§ MATERIALS PROVIDED

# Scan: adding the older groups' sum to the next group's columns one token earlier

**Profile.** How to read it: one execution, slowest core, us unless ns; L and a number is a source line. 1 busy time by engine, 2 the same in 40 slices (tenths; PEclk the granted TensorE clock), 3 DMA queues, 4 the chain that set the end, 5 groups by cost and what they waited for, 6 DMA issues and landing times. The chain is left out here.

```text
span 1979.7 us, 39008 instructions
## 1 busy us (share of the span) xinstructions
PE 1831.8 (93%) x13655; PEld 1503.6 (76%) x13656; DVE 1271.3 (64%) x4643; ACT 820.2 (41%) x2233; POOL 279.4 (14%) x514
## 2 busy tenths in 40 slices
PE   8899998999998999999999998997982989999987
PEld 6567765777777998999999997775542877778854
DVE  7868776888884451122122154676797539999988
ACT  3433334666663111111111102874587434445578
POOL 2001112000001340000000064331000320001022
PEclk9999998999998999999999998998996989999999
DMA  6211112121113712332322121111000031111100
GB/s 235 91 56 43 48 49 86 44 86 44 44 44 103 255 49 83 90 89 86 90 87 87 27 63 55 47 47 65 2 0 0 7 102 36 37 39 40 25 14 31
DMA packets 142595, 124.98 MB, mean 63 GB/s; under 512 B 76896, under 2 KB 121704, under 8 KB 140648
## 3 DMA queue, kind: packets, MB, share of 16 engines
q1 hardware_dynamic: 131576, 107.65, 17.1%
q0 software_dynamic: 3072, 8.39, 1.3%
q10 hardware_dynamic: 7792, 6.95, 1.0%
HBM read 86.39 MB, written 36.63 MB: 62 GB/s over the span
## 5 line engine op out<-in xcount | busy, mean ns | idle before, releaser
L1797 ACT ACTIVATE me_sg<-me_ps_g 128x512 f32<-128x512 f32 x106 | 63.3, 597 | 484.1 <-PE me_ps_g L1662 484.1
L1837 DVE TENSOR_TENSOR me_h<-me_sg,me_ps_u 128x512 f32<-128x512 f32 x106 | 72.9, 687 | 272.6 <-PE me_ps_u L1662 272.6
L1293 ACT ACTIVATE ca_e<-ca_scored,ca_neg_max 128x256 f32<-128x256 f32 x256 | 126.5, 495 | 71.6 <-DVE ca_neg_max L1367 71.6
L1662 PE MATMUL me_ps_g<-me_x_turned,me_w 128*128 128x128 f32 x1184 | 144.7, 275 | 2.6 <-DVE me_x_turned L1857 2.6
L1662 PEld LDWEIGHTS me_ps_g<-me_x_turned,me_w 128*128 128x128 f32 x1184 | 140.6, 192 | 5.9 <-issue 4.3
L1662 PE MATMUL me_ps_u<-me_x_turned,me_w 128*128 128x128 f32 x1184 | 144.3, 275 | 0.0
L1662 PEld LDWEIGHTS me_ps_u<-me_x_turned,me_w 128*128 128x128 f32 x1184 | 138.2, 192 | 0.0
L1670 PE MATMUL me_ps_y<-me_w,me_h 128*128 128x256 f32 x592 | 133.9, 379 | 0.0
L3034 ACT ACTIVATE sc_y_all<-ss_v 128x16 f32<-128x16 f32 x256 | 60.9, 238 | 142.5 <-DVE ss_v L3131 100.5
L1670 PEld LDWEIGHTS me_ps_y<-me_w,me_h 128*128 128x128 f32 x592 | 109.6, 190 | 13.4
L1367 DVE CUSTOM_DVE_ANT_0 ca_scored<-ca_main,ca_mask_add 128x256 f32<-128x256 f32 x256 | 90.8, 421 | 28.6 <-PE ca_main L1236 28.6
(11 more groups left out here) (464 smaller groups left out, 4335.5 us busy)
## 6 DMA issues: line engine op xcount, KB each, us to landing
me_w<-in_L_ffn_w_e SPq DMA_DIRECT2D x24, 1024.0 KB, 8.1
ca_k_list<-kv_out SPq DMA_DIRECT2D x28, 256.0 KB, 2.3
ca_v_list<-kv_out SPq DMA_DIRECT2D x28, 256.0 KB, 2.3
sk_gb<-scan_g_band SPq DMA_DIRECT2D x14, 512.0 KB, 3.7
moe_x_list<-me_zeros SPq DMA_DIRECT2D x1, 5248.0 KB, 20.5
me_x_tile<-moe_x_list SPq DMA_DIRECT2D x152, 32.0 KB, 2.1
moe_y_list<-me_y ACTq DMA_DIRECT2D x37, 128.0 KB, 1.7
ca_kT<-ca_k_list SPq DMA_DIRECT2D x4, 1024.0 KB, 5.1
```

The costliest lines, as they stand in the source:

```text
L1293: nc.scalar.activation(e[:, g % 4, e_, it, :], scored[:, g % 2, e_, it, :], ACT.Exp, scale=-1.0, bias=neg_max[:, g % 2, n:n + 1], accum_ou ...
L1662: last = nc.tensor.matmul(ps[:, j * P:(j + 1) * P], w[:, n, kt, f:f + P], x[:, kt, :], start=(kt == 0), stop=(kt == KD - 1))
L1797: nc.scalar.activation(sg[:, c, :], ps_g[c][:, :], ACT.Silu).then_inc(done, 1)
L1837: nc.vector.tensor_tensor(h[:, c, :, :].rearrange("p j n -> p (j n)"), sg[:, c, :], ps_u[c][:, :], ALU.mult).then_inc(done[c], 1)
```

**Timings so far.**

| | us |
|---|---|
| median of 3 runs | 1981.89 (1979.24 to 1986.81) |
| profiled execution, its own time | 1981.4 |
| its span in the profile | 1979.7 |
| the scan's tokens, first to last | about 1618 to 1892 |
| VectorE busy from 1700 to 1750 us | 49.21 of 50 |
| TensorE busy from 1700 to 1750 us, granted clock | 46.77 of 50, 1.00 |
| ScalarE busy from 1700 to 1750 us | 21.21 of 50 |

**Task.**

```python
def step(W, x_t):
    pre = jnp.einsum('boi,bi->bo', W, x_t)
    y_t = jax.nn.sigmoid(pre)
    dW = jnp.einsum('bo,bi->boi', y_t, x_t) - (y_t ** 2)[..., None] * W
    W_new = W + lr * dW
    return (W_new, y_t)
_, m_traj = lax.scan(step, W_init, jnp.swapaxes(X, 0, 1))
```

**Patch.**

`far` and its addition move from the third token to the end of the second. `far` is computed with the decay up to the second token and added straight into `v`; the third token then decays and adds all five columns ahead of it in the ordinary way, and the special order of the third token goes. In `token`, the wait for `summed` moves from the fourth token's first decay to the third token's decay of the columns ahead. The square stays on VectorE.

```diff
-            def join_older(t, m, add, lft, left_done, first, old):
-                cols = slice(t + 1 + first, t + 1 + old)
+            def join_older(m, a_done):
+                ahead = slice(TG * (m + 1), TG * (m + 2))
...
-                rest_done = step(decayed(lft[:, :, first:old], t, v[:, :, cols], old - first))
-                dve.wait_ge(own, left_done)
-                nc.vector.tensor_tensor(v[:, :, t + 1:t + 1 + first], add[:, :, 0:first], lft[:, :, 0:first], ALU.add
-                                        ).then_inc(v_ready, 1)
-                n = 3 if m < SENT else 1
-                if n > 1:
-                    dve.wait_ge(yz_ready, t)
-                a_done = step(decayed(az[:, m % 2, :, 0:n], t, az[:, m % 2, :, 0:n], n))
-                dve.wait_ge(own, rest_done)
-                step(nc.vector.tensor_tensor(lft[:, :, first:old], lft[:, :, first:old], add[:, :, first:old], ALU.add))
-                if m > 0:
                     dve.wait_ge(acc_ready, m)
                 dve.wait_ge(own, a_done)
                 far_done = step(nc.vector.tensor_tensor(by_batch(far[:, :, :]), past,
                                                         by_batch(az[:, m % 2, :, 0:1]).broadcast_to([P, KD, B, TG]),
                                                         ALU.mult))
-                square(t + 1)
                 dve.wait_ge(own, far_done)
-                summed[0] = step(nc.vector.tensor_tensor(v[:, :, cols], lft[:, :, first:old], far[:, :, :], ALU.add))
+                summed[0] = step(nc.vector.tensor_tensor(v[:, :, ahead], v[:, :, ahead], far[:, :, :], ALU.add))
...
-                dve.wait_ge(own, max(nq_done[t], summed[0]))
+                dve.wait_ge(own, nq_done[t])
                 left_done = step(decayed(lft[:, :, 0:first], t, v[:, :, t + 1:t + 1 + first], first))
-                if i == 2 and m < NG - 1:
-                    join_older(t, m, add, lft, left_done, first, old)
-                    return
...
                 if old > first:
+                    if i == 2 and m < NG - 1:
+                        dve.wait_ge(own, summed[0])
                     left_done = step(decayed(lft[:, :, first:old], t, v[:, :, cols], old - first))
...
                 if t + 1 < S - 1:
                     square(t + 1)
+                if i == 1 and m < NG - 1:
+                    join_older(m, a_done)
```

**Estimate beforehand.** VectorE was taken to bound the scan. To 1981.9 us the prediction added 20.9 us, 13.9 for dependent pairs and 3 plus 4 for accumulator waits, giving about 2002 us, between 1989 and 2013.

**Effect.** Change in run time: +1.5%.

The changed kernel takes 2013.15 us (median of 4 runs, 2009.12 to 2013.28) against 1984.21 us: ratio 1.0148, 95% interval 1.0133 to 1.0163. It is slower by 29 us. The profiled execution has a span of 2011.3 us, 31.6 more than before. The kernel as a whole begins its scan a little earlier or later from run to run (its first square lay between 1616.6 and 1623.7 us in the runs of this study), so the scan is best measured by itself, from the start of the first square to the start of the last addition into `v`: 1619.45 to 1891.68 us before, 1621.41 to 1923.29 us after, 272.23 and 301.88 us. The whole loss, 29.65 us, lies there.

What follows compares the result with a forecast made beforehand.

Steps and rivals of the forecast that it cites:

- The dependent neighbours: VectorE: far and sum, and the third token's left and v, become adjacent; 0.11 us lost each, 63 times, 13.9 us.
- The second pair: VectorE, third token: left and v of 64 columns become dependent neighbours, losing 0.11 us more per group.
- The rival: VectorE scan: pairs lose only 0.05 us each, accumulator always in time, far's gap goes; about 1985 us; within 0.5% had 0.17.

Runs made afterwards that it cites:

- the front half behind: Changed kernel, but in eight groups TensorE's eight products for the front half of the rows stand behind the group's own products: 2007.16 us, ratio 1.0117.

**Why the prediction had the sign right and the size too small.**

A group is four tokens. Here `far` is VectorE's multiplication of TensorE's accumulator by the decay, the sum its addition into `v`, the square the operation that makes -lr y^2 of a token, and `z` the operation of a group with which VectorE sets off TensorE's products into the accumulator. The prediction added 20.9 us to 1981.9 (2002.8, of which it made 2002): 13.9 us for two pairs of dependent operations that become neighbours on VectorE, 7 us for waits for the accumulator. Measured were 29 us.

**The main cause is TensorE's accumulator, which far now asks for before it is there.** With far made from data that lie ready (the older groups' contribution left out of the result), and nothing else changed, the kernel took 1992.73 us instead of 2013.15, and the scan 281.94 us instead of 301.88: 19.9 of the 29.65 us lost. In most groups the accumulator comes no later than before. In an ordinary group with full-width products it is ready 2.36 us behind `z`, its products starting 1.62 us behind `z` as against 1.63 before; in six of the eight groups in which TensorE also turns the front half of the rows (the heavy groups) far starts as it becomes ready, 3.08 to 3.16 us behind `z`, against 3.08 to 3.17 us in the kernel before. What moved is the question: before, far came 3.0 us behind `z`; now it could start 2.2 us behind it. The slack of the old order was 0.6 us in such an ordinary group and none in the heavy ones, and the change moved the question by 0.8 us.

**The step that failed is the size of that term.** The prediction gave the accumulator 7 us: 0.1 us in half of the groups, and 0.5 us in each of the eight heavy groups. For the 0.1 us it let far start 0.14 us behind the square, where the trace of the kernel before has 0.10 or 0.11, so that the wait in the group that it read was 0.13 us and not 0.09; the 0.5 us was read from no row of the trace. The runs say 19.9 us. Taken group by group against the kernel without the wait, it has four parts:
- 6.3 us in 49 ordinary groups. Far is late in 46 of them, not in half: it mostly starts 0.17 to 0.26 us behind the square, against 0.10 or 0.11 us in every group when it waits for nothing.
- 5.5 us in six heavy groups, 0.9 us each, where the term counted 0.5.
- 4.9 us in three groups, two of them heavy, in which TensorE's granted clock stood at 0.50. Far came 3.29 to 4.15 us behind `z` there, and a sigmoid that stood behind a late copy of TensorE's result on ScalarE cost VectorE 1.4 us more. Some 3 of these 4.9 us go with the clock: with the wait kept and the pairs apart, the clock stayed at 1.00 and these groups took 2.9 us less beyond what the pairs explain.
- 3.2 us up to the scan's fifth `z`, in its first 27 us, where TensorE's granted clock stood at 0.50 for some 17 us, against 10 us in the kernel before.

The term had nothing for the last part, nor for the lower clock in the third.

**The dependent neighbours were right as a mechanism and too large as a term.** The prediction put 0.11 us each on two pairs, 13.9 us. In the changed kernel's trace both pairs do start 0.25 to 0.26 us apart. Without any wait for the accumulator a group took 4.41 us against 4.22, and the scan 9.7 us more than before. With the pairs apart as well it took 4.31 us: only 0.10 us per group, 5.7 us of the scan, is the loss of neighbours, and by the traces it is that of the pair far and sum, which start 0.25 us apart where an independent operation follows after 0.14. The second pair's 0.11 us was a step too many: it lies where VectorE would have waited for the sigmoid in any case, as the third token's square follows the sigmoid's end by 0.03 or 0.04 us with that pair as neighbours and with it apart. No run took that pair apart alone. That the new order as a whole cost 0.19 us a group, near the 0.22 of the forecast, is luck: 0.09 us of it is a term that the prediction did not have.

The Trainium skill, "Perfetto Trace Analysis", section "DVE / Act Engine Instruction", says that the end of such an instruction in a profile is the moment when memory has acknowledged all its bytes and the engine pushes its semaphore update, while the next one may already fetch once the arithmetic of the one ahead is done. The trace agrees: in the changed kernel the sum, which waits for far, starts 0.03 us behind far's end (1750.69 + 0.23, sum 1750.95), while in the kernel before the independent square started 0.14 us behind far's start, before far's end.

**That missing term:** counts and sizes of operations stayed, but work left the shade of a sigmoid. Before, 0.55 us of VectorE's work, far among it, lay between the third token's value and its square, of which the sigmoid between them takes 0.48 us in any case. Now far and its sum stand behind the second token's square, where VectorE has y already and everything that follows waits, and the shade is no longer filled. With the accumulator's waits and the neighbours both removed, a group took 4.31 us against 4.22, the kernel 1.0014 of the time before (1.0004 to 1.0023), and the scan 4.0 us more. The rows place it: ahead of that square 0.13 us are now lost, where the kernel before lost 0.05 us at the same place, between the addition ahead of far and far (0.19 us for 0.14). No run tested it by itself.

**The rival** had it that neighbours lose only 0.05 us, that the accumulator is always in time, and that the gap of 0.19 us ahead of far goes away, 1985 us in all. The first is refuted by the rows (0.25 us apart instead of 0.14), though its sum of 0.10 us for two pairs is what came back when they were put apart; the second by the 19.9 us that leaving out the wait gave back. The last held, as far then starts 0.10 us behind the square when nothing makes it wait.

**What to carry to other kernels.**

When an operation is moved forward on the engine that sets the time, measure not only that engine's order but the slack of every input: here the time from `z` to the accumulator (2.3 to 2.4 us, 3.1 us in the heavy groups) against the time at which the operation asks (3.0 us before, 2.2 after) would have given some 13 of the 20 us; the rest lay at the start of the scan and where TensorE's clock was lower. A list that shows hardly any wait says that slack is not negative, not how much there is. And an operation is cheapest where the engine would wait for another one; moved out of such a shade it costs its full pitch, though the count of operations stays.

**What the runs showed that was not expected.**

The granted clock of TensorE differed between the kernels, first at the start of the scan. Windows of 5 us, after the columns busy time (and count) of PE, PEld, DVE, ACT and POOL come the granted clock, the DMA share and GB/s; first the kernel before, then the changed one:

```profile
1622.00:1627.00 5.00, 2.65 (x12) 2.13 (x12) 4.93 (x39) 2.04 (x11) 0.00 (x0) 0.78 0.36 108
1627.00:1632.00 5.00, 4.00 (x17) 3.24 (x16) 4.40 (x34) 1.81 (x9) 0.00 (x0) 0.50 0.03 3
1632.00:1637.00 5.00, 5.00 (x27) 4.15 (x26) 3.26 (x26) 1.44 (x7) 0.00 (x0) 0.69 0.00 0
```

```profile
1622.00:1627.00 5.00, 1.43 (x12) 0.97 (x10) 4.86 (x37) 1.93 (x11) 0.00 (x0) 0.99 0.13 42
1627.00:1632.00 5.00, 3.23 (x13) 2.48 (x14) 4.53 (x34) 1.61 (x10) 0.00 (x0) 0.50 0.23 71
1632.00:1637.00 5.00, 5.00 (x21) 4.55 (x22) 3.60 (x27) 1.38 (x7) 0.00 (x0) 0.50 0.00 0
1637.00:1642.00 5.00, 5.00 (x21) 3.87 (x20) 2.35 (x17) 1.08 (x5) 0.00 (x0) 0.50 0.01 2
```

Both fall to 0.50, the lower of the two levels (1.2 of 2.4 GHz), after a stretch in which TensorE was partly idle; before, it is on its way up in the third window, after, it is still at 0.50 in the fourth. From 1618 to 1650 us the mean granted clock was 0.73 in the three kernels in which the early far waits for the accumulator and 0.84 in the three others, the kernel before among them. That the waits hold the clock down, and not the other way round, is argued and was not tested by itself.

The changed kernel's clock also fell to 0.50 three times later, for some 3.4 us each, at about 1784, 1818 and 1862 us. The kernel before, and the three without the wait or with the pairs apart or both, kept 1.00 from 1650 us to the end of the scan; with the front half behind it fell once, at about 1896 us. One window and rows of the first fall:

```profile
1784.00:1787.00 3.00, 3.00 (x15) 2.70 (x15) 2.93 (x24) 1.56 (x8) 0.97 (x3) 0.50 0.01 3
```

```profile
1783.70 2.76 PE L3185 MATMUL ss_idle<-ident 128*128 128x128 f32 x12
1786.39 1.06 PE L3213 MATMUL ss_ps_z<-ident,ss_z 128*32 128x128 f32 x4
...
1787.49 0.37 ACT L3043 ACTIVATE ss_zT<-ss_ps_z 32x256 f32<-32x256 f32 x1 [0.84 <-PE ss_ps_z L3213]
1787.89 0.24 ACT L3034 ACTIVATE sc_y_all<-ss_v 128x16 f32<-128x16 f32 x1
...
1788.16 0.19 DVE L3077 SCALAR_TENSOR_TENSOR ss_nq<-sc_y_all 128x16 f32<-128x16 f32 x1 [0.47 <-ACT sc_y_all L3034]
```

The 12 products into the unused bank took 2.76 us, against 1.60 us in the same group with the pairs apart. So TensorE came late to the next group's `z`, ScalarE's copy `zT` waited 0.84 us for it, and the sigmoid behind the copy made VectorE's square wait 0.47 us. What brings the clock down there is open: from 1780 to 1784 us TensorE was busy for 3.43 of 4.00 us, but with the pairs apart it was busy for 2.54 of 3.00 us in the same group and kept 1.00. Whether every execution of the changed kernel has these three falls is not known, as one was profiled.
==
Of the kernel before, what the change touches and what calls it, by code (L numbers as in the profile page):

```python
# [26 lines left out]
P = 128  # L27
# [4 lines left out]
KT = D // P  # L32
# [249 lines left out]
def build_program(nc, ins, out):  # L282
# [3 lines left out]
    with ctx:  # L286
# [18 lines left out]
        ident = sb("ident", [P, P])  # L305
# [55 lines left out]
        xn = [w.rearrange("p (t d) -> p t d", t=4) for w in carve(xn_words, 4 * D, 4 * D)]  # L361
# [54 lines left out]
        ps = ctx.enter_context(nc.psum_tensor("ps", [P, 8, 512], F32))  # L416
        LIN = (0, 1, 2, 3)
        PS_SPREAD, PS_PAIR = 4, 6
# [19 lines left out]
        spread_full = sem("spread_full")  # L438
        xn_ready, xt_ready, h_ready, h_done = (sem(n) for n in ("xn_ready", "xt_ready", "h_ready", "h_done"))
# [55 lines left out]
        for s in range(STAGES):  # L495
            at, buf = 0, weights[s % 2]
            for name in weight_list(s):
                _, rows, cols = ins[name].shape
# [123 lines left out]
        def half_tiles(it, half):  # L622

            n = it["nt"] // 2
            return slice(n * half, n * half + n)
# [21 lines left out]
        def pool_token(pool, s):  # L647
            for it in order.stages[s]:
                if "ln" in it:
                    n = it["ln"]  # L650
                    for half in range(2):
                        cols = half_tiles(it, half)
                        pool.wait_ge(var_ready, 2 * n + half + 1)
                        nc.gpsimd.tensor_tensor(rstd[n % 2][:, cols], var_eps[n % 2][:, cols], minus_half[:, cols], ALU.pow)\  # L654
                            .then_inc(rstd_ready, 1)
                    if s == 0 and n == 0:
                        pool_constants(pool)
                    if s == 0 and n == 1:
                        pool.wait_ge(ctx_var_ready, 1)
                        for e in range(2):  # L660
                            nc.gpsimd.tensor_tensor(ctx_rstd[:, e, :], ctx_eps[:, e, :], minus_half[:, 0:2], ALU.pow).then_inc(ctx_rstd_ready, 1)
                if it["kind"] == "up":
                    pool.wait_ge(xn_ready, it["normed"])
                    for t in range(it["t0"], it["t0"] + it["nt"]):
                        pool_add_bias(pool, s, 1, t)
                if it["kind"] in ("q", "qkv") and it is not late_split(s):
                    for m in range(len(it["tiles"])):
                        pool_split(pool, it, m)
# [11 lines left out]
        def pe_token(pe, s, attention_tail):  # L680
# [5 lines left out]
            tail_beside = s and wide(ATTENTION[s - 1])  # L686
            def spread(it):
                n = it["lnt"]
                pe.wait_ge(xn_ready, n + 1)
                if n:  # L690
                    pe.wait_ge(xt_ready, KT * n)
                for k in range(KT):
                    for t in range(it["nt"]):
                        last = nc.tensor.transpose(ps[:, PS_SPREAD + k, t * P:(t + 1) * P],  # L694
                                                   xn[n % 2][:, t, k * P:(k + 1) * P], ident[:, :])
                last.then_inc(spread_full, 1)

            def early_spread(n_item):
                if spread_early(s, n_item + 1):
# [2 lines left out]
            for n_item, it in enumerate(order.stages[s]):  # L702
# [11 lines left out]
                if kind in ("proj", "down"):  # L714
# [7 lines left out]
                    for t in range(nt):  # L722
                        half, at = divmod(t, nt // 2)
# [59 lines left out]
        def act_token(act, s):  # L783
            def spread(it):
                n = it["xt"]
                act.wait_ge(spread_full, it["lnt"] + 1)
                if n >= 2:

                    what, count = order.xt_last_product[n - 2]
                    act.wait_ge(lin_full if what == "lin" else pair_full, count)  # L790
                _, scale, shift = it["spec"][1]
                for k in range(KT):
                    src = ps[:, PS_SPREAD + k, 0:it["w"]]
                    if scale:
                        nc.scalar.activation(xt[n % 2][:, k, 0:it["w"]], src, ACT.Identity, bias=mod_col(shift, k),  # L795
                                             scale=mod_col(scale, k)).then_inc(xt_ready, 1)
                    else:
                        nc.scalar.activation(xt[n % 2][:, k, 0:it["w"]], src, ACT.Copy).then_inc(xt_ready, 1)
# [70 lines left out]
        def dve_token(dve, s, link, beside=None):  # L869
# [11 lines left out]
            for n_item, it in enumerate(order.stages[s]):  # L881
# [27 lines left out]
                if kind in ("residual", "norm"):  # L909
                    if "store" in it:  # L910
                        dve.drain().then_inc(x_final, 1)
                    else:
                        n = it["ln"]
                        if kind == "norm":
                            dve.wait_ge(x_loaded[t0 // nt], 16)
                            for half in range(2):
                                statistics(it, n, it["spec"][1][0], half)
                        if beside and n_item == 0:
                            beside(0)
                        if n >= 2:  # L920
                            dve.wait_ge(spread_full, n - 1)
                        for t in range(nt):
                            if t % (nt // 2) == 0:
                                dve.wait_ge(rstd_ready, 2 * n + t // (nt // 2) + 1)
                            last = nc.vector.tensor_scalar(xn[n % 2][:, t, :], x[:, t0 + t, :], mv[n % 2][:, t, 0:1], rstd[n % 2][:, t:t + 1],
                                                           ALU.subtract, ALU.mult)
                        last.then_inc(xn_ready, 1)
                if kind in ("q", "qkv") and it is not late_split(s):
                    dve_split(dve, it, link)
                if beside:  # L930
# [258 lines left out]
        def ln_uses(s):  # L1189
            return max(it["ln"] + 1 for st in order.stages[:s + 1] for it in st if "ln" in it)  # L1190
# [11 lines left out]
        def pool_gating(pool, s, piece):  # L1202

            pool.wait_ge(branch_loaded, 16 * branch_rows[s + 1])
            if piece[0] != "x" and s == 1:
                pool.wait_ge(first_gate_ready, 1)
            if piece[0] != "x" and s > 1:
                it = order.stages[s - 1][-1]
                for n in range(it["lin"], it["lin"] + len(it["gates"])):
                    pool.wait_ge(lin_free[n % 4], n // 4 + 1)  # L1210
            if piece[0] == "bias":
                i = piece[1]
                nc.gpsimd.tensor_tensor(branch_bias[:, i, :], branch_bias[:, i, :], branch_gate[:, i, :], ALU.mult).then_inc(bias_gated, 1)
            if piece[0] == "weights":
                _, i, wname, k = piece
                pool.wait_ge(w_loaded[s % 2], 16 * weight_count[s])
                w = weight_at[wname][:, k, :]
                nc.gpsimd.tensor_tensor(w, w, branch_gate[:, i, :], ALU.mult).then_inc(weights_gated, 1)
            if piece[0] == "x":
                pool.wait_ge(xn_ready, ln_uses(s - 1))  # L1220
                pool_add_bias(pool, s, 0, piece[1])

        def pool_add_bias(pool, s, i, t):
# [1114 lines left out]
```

§ WHAT IS REQUIRED
Going through the entries above, report how many lines include the string "mean". The number alone is the answer.

§ RESPONSE AREA
3